[[ RECORD EXCERPTS open ]]

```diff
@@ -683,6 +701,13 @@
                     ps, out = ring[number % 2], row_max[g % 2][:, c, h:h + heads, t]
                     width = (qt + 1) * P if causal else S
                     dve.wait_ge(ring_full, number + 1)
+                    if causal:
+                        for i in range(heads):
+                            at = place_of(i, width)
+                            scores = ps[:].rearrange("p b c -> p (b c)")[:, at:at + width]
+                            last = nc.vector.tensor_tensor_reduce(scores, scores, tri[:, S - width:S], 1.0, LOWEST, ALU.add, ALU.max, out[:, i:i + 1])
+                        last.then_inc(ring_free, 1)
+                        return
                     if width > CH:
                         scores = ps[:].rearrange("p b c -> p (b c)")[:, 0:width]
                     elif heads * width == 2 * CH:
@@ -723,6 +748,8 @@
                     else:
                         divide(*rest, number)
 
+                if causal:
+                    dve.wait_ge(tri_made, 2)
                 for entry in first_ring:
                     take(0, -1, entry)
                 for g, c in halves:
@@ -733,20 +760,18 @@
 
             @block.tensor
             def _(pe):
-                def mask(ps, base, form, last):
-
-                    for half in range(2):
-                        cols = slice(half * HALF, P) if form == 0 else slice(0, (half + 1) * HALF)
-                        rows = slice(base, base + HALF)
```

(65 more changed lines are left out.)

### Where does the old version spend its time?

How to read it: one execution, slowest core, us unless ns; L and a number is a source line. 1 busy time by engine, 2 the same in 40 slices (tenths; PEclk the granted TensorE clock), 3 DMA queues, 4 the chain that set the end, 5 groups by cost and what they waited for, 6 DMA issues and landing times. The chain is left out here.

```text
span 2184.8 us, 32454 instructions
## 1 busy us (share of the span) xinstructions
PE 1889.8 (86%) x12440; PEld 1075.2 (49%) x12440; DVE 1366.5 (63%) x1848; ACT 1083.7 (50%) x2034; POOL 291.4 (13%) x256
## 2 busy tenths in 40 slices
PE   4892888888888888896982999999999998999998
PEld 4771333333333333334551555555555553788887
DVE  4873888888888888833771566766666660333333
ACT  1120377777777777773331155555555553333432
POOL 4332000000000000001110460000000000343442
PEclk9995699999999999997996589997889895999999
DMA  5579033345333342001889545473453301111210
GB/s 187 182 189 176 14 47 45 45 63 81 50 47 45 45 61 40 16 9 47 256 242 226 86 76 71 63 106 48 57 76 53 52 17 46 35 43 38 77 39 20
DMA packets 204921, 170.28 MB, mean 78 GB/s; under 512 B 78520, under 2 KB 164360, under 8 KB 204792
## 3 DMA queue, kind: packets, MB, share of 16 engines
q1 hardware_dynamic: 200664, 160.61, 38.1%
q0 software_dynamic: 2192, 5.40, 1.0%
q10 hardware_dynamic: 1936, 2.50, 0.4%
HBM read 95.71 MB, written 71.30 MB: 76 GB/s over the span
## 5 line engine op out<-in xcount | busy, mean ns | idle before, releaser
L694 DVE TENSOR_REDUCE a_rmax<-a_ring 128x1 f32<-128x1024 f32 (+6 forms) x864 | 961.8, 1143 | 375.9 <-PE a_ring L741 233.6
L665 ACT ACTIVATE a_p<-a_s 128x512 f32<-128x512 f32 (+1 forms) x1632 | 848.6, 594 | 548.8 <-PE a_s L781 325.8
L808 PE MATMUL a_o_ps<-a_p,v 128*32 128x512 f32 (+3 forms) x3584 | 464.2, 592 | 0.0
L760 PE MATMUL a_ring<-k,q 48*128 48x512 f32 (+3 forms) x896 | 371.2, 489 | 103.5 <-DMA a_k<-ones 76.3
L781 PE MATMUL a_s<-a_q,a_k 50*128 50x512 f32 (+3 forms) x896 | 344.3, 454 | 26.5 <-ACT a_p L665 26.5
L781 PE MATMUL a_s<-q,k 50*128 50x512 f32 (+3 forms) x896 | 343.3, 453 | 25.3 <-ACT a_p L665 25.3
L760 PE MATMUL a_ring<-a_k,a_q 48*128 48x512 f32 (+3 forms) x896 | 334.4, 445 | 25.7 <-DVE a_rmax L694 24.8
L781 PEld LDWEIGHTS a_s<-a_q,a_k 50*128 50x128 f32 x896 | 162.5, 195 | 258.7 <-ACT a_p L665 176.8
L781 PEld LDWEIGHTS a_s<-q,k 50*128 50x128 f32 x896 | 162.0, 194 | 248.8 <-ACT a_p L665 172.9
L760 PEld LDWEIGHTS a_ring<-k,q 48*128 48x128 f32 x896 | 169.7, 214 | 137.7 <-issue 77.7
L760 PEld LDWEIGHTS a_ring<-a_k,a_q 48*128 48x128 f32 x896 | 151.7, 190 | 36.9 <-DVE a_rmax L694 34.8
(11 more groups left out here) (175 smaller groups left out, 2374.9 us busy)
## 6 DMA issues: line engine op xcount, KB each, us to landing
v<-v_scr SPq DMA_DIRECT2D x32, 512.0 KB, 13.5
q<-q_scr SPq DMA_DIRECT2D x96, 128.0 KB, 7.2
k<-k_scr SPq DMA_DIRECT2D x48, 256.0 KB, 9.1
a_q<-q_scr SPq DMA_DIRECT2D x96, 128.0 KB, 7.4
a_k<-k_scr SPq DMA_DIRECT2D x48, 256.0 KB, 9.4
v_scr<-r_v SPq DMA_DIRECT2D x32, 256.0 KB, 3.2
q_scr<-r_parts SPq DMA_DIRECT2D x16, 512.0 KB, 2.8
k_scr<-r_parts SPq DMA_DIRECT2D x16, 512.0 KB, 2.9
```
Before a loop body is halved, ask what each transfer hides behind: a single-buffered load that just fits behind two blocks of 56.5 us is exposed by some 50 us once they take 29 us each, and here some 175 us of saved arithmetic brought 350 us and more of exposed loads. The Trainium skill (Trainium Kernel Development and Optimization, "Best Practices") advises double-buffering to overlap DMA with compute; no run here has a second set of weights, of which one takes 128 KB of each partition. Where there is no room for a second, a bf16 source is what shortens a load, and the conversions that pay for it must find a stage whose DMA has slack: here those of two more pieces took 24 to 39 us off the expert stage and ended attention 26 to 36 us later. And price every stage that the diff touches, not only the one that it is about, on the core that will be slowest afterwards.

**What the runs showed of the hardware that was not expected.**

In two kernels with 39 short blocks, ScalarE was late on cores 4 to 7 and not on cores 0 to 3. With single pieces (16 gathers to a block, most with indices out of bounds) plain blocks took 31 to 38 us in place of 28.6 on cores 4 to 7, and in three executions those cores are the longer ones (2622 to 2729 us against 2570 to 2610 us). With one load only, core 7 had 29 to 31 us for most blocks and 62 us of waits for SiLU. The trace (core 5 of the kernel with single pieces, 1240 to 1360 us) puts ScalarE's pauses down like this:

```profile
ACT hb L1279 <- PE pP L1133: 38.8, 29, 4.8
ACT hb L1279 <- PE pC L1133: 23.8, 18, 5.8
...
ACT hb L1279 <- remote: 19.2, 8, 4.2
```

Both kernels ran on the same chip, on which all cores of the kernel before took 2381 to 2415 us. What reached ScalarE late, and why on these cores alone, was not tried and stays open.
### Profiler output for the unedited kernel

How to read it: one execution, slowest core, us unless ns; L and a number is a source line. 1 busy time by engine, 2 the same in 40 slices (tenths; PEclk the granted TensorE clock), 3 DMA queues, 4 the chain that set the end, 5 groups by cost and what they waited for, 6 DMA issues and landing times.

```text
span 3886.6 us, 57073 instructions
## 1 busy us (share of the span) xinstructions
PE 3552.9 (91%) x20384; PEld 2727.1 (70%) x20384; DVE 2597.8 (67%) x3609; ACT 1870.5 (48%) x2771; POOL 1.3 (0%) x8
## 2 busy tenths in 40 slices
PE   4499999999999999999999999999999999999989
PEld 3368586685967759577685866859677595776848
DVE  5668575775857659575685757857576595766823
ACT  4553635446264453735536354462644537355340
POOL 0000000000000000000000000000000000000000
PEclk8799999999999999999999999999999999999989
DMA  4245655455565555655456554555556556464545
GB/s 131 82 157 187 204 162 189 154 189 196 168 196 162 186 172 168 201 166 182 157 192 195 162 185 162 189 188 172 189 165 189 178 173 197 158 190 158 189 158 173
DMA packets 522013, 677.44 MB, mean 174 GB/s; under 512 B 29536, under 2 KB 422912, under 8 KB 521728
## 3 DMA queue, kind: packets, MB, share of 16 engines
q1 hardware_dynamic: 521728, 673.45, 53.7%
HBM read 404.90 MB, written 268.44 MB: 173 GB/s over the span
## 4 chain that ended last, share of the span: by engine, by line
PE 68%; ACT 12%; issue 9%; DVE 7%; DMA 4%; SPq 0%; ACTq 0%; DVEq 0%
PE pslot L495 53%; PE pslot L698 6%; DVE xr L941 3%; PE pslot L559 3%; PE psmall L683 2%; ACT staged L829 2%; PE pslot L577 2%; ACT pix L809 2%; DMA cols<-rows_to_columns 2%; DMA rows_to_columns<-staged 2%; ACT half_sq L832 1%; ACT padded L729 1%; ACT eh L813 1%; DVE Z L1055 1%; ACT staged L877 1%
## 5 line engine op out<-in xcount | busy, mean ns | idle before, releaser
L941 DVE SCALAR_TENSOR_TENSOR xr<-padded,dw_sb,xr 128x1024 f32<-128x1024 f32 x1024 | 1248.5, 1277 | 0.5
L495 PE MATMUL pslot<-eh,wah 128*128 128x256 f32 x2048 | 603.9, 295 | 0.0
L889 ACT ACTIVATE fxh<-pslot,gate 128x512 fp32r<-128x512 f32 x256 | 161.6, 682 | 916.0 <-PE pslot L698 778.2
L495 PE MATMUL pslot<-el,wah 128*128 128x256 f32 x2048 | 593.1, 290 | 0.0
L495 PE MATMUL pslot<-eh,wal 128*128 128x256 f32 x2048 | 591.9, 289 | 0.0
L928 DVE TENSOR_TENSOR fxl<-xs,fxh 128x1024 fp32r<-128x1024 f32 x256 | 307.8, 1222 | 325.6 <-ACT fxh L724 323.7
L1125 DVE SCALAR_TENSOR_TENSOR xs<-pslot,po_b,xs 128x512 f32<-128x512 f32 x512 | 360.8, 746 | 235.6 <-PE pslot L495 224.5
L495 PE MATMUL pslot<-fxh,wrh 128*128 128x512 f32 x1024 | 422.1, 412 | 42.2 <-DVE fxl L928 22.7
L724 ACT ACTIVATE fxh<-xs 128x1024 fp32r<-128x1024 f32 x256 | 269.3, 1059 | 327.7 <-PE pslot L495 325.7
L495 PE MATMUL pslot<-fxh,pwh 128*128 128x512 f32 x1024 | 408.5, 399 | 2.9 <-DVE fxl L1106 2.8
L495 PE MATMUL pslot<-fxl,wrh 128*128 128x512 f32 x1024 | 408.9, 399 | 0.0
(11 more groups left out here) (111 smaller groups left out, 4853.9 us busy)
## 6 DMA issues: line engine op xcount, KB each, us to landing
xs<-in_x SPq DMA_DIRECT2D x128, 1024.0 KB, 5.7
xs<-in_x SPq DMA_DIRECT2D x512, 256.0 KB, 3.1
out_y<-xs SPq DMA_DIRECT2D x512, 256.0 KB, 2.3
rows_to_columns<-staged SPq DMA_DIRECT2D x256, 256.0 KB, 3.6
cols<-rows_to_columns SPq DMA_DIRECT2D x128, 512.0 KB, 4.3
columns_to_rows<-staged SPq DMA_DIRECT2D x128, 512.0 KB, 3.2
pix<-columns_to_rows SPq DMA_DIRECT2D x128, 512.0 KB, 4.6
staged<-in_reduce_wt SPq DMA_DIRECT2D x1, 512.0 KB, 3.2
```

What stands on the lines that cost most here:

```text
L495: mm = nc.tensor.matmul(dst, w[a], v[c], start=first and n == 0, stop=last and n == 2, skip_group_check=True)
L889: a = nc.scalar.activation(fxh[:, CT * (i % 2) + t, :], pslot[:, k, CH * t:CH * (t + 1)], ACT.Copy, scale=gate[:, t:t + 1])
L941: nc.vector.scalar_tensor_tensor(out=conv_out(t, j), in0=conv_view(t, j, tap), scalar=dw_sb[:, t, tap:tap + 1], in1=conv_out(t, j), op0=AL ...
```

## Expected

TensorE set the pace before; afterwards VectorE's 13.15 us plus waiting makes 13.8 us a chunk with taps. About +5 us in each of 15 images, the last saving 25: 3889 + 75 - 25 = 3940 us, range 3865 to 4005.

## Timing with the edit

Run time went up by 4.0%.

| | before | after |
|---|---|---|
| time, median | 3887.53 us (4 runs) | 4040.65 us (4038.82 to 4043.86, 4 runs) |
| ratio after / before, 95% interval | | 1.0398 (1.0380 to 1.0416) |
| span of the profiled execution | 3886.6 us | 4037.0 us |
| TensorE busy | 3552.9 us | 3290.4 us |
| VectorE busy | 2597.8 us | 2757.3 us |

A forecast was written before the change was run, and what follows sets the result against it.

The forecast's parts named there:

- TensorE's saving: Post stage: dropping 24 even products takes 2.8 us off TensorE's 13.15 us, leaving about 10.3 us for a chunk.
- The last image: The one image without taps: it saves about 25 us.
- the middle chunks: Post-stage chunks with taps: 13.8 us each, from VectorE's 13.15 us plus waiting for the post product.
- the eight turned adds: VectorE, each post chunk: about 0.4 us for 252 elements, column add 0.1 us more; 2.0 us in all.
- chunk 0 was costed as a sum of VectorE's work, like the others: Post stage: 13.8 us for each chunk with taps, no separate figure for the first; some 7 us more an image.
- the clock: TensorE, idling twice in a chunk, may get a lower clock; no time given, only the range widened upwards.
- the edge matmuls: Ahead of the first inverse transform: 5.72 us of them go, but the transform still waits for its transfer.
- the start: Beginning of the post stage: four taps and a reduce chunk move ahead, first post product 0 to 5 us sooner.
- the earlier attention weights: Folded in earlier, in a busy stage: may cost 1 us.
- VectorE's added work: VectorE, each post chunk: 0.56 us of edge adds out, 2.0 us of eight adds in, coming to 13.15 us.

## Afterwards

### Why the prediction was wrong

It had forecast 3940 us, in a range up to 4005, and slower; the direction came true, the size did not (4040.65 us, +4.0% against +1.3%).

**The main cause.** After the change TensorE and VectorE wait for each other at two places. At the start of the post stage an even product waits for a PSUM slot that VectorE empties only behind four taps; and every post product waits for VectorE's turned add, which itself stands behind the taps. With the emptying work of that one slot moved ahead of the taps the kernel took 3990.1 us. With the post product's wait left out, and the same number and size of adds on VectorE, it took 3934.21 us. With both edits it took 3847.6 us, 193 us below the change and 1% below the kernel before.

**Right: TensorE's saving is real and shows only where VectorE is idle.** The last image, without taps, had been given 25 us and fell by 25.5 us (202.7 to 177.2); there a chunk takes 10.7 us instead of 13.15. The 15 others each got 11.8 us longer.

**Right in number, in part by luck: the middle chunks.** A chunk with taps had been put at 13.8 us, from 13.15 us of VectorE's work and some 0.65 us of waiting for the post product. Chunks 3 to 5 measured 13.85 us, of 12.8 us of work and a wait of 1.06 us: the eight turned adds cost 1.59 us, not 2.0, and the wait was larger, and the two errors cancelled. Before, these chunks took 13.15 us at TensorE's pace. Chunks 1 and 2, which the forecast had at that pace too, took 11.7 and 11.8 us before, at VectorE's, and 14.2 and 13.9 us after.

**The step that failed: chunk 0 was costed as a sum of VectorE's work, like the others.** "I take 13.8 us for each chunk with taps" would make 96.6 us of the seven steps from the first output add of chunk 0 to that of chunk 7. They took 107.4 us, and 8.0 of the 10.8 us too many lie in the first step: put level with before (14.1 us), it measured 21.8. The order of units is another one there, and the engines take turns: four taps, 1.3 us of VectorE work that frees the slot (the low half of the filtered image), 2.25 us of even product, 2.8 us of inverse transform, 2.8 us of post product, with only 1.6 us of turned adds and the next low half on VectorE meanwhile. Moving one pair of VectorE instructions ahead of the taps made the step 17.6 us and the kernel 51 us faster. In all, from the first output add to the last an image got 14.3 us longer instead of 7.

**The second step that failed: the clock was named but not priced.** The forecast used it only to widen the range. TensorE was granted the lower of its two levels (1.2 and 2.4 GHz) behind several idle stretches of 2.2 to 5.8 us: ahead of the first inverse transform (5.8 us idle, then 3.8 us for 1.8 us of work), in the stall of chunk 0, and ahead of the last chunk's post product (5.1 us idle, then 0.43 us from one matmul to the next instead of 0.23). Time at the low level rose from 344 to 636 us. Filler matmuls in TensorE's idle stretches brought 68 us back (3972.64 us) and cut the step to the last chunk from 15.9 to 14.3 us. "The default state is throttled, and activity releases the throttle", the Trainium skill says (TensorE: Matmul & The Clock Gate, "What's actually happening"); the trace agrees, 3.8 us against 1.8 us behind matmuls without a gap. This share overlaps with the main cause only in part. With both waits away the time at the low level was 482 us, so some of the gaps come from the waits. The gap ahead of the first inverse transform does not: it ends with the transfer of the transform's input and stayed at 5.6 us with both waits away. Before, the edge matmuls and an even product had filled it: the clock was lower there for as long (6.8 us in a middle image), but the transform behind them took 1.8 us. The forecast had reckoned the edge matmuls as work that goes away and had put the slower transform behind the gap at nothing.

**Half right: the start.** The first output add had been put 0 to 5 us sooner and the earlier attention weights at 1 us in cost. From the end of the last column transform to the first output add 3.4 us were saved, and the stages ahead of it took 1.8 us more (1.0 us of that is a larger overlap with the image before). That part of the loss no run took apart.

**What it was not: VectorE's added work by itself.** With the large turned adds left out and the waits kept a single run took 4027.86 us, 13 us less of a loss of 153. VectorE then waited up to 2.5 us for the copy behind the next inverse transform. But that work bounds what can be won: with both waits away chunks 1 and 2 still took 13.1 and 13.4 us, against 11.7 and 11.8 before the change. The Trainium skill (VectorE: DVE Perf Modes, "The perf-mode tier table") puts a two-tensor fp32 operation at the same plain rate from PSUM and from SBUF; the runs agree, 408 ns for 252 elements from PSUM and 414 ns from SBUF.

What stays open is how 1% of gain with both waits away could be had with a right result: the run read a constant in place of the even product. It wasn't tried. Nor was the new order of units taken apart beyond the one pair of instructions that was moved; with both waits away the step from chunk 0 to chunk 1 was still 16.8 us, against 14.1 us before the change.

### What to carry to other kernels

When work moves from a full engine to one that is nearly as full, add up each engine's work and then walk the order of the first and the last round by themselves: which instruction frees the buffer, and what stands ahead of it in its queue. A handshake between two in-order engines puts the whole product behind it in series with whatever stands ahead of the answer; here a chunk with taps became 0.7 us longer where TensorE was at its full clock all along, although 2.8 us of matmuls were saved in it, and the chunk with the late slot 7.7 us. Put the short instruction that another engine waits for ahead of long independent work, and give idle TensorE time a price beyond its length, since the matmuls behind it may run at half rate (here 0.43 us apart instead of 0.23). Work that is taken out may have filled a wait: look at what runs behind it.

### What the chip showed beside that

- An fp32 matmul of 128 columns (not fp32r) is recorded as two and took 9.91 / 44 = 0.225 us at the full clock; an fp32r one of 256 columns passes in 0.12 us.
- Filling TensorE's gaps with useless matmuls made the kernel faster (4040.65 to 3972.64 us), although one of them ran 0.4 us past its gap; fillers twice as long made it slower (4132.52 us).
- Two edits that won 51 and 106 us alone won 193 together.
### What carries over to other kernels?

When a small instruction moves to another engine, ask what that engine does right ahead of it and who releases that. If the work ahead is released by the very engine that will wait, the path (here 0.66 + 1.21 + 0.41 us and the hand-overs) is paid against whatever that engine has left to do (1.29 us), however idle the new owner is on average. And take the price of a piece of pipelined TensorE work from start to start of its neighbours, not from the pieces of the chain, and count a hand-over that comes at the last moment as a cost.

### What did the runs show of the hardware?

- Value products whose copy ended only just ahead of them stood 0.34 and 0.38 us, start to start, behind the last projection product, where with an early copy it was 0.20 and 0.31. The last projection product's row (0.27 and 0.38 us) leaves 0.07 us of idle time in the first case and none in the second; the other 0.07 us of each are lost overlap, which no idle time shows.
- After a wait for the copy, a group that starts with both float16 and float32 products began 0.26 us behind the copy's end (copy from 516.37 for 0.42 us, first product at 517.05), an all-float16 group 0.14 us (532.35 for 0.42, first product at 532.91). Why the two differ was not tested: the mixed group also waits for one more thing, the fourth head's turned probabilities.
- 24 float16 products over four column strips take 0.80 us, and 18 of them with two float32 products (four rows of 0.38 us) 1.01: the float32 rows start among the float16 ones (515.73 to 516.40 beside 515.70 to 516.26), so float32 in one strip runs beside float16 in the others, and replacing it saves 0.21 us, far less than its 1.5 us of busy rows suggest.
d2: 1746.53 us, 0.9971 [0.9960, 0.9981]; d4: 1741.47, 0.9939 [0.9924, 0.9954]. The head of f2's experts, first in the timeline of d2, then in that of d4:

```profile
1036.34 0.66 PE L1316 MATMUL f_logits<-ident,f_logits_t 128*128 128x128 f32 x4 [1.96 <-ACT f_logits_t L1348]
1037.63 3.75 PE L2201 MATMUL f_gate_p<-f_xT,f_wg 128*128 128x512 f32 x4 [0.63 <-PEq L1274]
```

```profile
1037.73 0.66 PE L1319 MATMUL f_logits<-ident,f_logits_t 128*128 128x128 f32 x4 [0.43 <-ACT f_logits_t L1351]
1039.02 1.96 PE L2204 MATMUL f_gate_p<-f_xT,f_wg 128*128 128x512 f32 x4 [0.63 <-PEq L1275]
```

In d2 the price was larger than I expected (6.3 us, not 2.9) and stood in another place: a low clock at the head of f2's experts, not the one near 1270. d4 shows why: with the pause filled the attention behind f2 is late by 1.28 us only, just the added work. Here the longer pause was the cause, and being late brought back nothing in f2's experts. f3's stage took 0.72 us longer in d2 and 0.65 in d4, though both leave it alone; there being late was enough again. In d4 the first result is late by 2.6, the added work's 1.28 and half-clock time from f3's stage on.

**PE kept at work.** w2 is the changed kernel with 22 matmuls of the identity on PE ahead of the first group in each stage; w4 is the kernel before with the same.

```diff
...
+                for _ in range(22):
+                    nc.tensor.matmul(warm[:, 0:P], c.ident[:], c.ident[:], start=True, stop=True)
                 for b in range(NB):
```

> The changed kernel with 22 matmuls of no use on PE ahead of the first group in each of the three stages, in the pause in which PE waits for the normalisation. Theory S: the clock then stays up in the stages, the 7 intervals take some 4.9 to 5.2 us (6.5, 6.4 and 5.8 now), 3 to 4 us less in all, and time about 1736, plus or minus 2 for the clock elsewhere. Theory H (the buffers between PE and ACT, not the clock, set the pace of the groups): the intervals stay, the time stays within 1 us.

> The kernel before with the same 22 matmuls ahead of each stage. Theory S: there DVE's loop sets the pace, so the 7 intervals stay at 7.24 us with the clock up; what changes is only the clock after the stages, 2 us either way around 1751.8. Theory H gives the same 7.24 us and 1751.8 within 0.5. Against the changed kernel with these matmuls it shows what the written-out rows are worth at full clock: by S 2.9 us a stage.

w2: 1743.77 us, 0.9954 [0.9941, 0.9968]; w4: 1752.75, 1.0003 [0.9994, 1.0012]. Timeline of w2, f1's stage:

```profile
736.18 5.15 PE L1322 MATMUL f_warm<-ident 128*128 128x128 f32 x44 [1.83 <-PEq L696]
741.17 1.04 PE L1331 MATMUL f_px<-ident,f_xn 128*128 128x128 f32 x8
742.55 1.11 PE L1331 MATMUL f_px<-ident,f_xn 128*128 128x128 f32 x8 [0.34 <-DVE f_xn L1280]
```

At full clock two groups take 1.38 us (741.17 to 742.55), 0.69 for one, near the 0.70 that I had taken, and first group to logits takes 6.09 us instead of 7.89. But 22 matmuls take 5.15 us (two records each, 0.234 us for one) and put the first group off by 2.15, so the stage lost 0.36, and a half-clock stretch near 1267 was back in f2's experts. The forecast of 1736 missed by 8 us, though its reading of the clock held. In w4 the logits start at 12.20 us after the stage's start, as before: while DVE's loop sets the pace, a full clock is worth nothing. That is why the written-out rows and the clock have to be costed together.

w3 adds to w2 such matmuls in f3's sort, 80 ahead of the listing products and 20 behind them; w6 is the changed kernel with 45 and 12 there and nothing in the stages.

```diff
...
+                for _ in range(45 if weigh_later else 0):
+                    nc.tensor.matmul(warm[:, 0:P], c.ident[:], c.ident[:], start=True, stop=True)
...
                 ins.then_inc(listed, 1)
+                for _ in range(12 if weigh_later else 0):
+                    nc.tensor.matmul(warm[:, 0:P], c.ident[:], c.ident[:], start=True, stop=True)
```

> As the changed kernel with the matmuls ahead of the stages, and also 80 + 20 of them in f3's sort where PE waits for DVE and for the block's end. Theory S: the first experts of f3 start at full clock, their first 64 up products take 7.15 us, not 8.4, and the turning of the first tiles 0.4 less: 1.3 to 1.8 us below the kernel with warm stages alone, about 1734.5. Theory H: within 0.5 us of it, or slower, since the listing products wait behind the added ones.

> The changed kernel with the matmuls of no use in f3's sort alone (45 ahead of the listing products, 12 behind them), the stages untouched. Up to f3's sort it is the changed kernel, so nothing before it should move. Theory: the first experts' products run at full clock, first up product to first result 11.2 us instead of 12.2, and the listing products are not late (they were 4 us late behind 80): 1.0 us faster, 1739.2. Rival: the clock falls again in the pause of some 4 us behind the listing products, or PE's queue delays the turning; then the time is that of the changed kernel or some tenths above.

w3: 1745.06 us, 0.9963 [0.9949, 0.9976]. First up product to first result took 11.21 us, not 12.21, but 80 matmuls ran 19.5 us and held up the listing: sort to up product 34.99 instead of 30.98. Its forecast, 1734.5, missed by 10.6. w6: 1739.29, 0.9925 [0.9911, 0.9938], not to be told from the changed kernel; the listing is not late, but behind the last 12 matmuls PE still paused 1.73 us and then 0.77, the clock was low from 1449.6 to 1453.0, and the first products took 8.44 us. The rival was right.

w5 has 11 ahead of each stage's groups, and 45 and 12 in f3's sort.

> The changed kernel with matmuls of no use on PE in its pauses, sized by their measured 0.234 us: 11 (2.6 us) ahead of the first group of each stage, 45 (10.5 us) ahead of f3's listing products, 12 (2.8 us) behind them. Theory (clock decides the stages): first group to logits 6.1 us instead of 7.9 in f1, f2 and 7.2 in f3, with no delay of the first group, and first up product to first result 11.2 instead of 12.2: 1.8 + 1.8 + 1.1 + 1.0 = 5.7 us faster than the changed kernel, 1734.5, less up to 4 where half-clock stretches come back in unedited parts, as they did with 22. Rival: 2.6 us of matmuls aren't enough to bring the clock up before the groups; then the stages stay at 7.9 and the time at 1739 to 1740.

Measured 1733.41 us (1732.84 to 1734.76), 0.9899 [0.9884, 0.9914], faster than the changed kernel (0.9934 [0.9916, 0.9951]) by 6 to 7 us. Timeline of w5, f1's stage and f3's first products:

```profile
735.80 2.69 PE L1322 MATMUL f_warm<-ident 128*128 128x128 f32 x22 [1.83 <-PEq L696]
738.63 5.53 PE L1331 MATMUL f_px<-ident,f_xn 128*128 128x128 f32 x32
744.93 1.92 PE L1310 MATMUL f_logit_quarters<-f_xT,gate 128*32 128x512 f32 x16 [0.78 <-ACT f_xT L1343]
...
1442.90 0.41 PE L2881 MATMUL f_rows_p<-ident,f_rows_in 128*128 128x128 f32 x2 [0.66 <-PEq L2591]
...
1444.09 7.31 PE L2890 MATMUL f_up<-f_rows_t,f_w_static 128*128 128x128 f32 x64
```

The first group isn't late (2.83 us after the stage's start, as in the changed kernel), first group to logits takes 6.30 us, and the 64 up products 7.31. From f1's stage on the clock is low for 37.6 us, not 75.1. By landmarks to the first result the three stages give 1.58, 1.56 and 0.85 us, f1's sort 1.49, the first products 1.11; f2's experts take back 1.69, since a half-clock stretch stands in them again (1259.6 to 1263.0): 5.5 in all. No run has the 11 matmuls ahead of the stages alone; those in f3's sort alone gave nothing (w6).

[[ RECORD EXCERPTS closed ]]

**WHAT YOU WILL DO:** Check the entries above line by line and return each one containing the word "scores".

**RESULT:**
+                            scores = ps[:].rearrange("p b c -> p (b c)")[:, at:at + width]
+                            last = nc.vector.tensor_tensor_reduce(scores, scores, tri[:, S - width:S], 1.0, LOWEST, ALU.add, ALU.max, out[:, i:i + 1])
                         scores = ps[:].rearrange("p b c -> p (b c)")[:, 0:width]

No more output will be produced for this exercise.